22/05/18 07:41:57 INFO Master: Starting Spark master at spark://<your-spark-master>:7077
22/05/18 07:41:57 INFO Master: Running Spark version 3.2.1
22/05/18 07:41:57 INFO Utils: Successfully started service 'MasterUI' on port 8080.
...
- check the master UI
- notice that workers are zero, since, we have not yet started any
- start the worker by selecting the number of cores and memory based on your system configuration.
- please check logfile in the previous step and replace with the appropriate value for
% ./start-worker.sh --cores 2 --memory 2G spark://<your-spark-master>:7077
starting org.apache.spark.deploy.worker.Worker, logging to /opt/homebrew/Cellar/apache-spark/3.2.1/libexec/logs/<your-local-worker-logfile>.out
- check the master UI for worker information (now it shows 1 worker)

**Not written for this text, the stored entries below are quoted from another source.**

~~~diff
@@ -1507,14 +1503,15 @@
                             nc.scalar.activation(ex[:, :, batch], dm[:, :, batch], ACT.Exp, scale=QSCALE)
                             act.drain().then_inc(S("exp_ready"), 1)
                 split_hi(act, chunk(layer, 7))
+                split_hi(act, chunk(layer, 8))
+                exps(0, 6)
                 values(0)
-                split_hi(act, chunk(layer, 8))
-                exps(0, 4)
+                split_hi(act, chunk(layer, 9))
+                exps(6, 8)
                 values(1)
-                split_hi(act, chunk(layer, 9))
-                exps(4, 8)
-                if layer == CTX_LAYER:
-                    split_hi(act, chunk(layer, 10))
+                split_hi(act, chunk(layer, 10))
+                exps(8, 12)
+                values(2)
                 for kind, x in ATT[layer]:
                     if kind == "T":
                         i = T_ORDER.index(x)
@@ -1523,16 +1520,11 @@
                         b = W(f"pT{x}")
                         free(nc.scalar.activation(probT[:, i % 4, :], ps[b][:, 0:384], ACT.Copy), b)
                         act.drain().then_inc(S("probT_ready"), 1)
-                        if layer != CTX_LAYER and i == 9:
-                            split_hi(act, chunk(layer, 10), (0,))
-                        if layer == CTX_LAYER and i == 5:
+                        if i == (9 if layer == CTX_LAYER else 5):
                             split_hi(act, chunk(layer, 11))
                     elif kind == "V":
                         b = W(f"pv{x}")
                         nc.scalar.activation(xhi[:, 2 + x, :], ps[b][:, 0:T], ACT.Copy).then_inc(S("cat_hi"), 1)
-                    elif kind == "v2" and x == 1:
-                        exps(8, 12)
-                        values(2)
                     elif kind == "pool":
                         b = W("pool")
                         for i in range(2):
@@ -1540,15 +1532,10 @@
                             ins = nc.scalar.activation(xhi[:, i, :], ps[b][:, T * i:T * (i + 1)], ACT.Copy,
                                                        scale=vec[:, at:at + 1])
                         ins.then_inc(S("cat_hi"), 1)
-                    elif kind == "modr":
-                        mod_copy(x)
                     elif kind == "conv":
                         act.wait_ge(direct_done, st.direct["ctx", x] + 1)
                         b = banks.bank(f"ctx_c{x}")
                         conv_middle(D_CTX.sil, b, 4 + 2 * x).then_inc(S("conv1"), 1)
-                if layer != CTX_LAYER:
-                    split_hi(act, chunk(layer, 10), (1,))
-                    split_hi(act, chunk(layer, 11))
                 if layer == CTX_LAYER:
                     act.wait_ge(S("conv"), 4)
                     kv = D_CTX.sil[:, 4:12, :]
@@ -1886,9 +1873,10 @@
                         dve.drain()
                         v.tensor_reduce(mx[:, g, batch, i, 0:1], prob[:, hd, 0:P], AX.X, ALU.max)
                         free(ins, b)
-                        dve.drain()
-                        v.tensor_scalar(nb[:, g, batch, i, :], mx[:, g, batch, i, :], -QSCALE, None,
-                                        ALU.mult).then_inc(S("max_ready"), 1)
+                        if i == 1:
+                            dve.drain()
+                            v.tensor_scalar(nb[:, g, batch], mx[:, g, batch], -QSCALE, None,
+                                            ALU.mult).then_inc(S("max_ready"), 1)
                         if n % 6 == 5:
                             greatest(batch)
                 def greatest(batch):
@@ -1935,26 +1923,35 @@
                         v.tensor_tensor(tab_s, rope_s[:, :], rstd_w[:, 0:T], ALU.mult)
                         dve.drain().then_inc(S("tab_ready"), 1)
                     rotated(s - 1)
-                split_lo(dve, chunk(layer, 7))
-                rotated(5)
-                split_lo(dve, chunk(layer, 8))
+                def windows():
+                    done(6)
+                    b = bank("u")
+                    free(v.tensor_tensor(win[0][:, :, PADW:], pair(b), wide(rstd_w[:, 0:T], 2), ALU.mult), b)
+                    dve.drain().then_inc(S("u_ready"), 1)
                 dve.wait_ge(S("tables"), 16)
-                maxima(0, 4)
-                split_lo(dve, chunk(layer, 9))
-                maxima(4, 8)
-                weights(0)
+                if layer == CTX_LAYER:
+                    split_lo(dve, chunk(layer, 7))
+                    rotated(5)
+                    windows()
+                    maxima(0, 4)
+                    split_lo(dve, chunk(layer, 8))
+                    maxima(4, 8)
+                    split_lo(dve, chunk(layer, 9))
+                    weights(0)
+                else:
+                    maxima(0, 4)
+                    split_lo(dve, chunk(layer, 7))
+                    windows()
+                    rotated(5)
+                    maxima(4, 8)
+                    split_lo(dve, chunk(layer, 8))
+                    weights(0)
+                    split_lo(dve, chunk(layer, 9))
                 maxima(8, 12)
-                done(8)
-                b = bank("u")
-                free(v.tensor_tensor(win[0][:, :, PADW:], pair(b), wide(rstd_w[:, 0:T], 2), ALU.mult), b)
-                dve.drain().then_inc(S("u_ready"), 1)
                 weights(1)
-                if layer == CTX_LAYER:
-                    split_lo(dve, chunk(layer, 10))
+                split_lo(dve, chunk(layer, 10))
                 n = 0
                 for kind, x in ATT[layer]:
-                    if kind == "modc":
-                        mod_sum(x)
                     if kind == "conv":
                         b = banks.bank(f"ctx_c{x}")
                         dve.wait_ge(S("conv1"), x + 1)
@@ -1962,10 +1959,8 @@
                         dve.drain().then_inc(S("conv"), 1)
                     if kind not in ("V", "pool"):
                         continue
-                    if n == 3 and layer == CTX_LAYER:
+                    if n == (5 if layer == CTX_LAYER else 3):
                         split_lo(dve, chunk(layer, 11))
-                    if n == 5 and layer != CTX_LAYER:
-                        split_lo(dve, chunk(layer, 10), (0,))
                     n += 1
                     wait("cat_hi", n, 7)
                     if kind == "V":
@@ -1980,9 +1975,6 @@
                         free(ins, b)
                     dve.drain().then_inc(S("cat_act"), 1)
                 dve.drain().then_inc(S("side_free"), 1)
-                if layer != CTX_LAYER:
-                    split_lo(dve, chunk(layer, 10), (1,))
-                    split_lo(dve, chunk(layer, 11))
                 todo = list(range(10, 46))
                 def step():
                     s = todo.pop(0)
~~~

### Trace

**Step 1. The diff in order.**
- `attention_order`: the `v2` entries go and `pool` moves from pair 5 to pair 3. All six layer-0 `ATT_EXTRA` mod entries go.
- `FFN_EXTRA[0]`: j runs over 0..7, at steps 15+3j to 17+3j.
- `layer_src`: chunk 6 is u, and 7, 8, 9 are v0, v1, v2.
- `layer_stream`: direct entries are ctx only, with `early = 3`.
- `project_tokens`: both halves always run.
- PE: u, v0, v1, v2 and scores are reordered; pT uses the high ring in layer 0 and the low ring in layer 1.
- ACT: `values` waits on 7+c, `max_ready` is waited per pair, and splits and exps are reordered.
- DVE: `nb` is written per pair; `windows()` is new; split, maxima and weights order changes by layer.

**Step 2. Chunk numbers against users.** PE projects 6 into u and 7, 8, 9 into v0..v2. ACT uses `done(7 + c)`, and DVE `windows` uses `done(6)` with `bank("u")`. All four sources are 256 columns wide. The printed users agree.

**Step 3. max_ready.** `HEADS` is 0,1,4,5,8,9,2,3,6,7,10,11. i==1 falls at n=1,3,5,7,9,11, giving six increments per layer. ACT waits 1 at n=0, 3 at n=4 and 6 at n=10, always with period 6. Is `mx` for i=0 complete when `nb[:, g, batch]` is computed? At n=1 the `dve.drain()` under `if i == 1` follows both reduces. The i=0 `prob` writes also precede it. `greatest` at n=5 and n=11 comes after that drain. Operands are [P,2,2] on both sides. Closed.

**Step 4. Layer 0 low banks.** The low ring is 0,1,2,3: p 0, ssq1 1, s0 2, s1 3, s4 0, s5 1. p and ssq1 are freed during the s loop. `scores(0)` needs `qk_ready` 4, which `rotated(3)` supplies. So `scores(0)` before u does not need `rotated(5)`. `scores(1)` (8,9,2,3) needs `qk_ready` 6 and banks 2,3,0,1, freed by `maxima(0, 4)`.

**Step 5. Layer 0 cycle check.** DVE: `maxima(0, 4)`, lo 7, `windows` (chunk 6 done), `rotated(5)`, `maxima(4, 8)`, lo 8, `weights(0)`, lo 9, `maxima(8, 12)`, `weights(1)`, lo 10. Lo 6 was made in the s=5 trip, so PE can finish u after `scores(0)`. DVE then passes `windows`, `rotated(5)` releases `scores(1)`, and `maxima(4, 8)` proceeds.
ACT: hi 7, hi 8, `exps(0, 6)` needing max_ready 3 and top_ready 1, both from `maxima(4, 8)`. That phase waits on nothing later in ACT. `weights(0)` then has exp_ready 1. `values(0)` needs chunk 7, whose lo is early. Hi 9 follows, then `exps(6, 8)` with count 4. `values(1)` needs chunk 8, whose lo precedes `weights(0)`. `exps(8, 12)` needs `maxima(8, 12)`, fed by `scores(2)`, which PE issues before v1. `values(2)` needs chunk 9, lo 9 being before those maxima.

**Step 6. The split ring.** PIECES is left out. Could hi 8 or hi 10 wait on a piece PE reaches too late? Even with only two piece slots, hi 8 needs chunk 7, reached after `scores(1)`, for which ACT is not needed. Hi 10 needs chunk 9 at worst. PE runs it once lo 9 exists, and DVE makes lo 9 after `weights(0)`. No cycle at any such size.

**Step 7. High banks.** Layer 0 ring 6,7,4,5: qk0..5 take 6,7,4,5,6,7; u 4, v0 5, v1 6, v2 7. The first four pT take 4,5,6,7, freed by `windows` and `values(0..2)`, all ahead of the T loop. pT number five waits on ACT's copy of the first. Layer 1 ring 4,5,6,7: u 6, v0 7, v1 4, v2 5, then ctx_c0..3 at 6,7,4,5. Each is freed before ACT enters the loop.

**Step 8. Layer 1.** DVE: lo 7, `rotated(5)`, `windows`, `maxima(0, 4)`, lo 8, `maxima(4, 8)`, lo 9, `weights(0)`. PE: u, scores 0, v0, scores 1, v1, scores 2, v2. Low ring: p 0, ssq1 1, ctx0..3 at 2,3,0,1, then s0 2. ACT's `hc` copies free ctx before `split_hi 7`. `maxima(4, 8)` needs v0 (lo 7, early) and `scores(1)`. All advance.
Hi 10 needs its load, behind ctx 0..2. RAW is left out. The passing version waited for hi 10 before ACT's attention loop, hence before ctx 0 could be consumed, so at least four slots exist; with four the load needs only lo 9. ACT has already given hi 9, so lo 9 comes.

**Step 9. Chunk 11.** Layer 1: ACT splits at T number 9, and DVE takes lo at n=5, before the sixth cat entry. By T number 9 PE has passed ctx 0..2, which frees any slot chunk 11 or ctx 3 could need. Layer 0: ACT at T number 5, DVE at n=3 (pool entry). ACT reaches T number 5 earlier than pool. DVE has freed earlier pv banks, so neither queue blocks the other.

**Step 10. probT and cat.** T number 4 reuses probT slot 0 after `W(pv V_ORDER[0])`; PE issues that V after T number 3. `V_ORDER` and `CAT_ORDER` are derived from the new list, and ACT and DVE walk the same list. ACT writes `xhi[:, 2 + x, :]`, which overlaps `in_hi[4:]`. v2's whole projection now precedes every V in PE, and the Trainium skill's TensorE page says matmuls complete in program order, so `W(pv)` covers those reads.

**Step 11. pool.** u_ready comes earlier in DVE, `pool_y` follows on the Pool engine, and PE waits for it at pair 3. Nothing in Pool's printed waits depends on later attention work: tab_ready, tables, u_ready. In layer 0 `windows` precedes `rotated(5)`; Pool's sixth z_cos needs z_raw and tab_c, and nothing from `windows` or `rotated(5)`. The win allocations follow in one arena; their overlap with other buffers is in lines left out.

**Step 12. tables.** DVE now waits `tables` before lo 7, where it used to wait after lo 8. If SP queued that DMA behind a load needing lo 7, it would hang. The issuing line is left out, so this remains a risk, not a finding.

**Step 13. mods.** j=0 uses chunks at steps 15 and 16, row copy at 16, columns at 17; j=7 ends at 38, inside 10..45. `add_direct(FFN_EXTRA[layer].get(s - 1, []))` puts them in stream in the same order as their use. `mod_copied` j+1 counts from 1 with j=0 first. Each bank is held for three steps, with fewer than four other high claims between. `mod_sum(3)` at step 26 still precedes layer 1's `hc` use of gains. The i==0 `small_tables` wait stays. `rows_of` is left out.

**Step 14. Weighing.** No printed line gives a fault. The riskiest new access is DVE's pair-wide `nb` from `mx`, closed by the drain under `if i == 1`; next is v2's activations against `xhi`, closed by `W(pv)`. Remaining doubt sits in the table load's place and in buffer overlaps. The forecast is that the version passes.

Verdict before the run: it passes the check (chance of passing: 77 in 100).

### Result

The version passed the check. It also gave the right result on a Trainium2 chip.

- also, check the worker UI for the cores and memory allocated
submit jobs using python in jupyter notebook and observe jobs UI
- started jupyter notebook using anaconda navigator
- write python code to submit jobs to the master setup above
- operations are performed on RDDs (Resilient Distributed Dataset)
- spark has two kinds of operations:
- Transformation → operations such as map, filter, join or union that are performed on an RDD that yields a new RDD containing the result
- Action → operations such as reduce, first, count that return a value after running a computation on an RDD
Actions could be displayed as jobs in the UI and transformations could be observed while exploring the DAG (Directed Acyclyic Graph) output
started jupyter notebook from anaconda navigator
- create Spark Application in notebook (replace with your-master)
import pyspark
from pyspark.sql import SparkSession
spark = SparkSession.builder.master("<your-master>") \
.appName('SparkTestPython') \
.getOrCreate()
print("First SparkContext:");
print("APP Name :"+spark.sparkContext.appName);
print("Master :"+spark.sparkContext.master);
- Now observe the master and worker that the Application is listed
- we will write a simple code in the notebook to do one transformation (parallelize) and one action (count) operation
a=("hello","world","jupyter","local","mac","m1") b=spark.sparkContext.parallelize(a) b.count()
- From the master, click on the application to check the application UI:
- In the application UI, click on "Application Detail UI" to get details on the jobs
- to see DAG (Directed Acyclic Graph) visualization click on the job (under the Description column)
- this is a simple DAG with only one transformation and one operation
- we will write another simple code in the notebook to do two transformations (read from file and map) and one action (collect) operation
x=spark.sparkContext.textFile('/tmp/sparktest.txt')
y=x.map(lambda n: n.upper())
y.collect()
- Check the jobs UI
Next steps
- try out additional spark operations, and actions, and check additional details like storage, etc. in the UI
- using data frames